§ **Data for this task**
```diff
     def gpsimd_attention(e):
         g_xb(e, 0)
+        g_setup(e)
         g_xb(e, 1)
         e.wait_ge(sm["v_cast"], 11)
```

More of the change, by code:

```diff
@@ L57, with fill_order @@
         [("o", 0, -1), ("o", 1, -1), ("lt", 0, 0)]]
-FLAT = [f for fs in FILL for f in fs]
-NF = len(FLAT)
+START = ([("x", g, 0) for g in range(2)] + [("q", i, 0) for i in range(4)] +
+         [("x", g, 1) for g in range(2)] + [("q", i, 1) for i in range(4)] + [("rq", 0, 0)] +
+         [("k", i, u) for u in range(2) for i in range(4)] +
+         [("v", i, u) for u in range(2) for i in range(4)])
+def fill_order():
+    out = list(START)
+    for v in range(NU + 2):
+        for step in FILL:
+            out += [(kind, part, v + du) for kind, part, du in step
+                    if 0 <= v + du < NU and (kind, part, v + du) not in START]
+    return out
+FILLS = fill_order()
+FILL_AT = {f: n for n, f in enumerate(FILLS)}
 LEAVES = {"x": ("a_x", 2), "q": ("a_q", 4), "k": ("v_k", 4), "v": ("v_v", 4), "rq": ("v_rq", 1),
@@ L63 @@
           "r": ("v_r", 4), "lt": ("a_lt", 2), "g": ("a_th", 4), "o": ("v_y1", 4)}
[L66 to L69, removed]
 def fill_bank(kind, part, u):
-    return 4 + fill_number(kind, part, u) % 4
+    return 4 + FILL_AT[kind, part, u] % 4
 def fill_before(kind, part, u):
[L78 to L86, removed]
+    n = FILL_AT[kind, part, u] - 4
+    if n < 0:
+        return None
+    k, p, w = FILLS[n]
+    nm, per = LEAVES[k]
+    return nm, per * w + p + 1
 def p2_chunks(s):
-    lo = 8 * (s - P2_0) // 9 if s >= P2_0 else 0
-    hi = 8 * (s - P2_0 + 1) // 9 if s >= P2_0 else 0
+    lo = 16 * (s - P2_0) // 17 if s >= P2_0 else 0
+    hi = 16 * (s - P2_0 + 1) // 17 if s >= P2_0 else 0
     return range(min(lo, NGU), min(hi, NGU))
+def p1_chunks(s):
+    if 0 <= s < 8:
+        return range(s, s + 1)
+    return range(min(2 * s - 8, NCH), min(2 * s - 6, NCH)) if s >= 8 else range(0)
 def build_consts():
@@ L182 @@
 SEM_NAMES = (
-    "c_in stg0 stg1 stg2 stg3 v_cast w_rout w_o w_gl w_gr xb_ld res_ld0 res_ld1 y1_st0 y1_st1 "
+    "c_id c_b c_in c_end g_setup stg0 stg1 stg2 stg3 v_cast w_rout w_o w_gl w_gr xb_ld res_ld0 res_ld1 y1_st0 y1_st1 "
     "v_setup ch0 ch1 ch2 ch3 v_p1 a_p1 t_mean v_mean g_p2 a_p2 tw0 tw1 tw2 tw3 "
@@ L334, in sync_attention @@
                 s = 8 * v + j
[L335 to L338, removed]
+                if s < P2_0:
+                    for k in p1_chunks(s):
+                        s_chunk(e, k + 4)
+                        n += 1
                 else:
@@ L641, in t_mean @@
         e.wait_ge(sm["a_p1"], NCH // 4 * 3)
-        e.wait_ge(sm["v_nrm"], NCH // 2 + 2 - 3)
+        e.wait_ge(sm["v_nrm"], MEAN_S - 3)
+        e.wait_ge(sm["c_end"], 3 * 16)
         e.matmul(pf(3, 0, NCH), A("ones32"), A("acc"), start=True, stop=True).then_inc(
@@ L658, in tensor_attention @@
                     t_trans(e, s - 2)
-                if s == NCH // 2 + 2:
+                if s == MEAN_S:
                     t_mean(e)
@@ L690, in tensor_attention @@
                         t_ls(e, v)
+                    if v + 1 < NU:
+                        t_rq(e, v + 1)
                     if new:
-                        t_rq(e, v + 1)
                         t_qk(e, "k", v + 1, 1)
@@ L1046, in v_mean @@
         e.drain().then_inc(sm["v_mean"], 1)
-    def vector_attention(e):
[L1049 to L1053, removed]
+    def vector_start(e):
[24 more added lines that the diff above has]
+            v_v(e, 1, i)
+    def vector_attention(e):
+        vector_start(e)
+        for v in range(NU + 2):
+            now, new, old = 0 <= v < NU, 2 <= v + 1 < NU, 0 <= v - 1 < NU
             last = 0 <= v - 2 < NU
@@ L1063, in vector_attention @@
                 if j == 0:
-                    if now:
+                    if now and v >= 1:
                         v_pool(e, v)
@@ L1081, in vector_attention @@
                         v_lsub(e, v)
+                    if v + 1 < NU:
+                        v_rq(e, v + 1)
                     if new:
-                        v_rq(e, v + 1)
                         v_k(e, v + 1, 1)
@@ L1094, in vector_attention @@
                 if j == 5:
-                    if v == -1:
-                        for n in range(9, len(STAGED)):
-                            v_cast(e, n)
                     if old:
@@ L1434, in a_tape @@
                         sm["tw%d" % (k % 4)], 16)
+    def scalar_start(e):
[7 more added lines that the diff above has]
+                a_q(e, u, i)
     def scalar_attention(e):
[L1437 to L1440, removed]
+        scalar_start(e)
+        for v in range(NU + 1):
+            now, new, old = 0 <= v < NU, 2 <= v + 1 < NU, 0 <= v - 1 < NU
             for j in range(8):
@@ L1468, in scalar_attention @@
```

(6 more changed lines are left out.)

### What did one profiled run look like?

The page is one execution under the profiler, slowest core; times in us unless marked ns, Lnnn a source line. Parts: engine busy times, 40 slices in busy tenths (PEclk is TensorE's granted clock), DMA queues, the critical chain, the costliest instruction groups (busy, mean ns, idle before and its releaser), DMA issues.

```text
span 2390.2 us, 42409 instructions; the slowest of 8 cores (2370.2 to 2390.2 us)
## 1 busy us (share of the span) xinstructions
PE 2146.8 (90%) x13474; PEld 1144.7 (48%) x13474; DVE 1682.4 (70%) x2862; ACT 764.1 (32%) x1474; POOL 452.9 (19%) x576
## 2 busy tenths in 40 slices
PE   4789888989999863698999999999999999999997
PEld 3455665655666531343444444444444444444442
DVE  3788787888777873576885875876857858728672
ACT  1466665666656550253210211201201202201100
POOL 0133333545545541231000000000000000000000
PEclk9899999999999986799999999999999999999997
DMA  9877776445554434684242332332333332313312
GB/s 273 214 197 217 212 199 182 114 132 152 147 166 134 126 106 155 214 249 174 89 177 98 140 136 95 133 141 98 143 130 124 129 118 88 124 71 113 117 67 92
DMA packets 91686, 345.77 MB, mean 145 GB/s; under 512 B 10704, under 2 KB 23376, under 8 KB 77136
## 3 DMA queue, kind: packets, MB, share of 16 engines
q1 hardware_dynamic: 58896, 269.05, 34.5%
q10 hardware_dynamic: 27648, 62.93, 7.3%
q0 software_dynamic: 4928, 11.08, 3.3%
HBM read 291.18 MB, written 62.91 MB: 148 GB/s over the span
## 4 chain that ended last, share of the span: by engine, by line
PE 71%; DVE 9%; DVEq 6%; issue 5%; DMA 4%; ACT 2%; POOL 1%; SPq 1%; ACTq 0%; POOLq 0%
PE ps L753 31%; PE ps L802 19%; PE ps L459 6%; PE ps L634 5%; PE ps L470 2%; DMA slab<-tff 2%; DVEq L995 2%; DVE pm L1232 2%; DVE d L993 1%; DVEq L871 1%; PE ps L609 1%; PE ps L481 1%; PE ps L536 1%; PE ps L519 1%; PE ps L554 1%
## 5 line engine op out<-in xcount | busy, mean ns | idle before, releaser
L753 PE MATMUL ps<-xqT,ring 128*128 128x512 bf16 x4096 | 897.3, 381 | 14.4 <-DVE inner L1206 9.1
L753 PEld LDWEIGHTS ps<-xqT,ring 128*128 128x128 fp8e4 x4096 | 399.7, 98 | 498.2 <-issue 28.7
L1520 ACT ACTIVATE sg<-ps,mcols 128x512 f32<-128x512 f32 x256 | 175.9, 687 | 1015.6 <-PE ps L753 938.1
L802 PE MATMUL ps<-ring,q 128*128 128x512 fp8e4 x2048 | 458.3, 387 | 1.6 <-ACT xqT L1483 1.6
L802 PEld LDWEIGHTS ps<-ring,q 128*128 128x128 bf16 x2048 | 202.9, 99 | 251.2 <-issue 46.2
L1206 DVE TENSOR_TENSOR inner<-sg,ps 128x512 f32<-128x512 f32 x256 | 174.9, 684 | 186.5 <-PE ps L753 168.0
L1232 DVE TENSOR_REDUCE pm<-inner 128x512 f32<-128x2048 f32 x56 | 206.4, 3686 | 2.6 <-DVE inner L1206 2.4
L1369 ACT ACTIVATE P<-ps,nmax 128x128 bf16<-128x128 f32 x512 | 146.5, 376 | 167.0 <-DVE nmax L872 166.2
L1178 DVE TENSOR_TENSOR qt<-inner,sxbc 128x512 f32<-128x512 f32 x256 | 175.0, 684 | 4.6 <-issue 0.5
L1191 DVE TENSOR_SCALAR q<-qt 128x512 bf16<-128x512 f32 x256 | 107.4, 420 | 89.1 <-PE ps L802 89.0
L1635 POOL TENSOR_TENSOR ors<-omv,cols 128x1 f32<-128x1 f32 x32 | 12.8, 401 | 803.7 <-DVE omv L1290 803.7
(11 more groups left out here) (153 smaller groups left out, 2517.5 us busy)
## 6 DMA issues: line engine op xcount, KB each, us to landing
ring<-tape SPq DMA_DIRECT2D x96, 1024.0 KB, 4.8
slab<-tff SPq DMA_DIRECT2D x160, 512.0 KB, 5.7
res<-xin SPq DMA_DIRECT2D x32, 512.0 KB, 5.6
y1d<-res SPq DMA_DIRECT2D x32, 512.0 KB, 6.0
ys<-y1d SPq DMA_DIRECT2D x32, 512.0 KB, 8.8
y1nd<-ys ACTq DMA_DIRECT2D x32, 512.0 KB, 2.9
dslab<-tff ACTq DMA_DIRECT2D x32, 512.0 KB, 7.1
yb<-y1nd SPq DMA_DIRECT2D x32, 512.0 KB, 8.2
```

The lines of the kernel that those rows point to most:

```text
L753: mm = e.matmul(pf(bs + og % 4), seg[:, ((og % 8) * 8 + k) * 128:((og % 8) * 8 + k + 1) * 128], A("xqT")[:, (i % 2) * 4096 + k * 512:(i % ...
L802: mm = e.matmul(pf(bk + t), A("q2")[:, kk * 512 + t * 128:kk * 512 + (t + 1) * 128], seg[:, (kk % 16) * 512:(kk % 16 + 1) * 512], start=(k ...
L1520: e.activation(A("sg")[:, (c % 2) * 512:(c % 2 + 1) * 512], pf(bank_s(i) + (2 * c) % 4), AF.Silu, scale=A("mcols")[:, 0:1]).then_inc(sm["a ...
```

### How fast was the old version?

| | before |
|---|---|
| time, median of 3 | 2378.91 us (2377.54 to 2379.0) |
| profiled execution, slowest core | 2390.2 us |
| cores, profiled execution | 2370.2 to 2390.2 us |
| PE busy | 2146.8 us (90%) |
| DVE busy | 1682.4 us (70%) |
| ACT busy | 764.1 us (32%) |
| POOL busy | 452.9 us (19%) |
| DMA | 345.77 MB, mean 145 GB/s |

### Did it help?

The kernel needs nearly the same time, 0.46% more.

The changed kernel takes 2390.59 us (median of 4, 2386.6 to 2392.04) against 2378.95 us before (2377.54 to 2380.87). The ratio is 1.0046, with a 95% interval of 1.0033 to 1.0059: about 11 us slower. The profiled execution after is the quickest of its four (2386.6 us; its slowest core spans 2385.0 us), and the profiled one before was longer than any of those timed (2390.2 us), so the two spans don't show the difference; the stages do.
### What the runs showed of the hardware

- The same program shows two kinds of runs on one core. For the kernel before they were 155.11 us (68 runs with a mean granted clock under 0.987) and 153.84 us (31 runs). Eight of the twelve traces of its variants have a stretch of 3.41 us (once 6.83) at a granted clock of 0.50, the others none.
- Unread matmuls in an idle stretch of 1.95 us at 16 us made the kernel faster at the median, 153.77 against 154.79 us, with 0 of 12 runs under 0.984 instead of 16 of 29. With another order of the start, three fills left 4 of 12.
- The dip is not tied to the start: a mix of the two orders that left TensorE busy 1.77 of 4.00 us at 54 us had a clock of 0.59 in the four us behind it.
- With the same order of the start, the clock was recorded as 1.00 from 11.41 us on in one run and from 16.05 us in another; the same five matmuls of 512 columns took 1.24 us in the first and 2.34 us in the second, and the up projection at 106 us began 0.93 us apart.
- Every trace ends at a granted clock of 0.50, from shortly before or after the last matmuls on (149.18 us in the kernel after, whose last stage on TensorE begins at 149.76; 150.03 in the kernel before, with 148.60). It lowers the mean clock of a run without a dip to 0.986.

§ **Description of the task**
Pull every line containing "FLAT" from the material above.

§ **Answer space**
-FLAT = [f for fs in FILL for f in fs]
-NF = len(FLAT)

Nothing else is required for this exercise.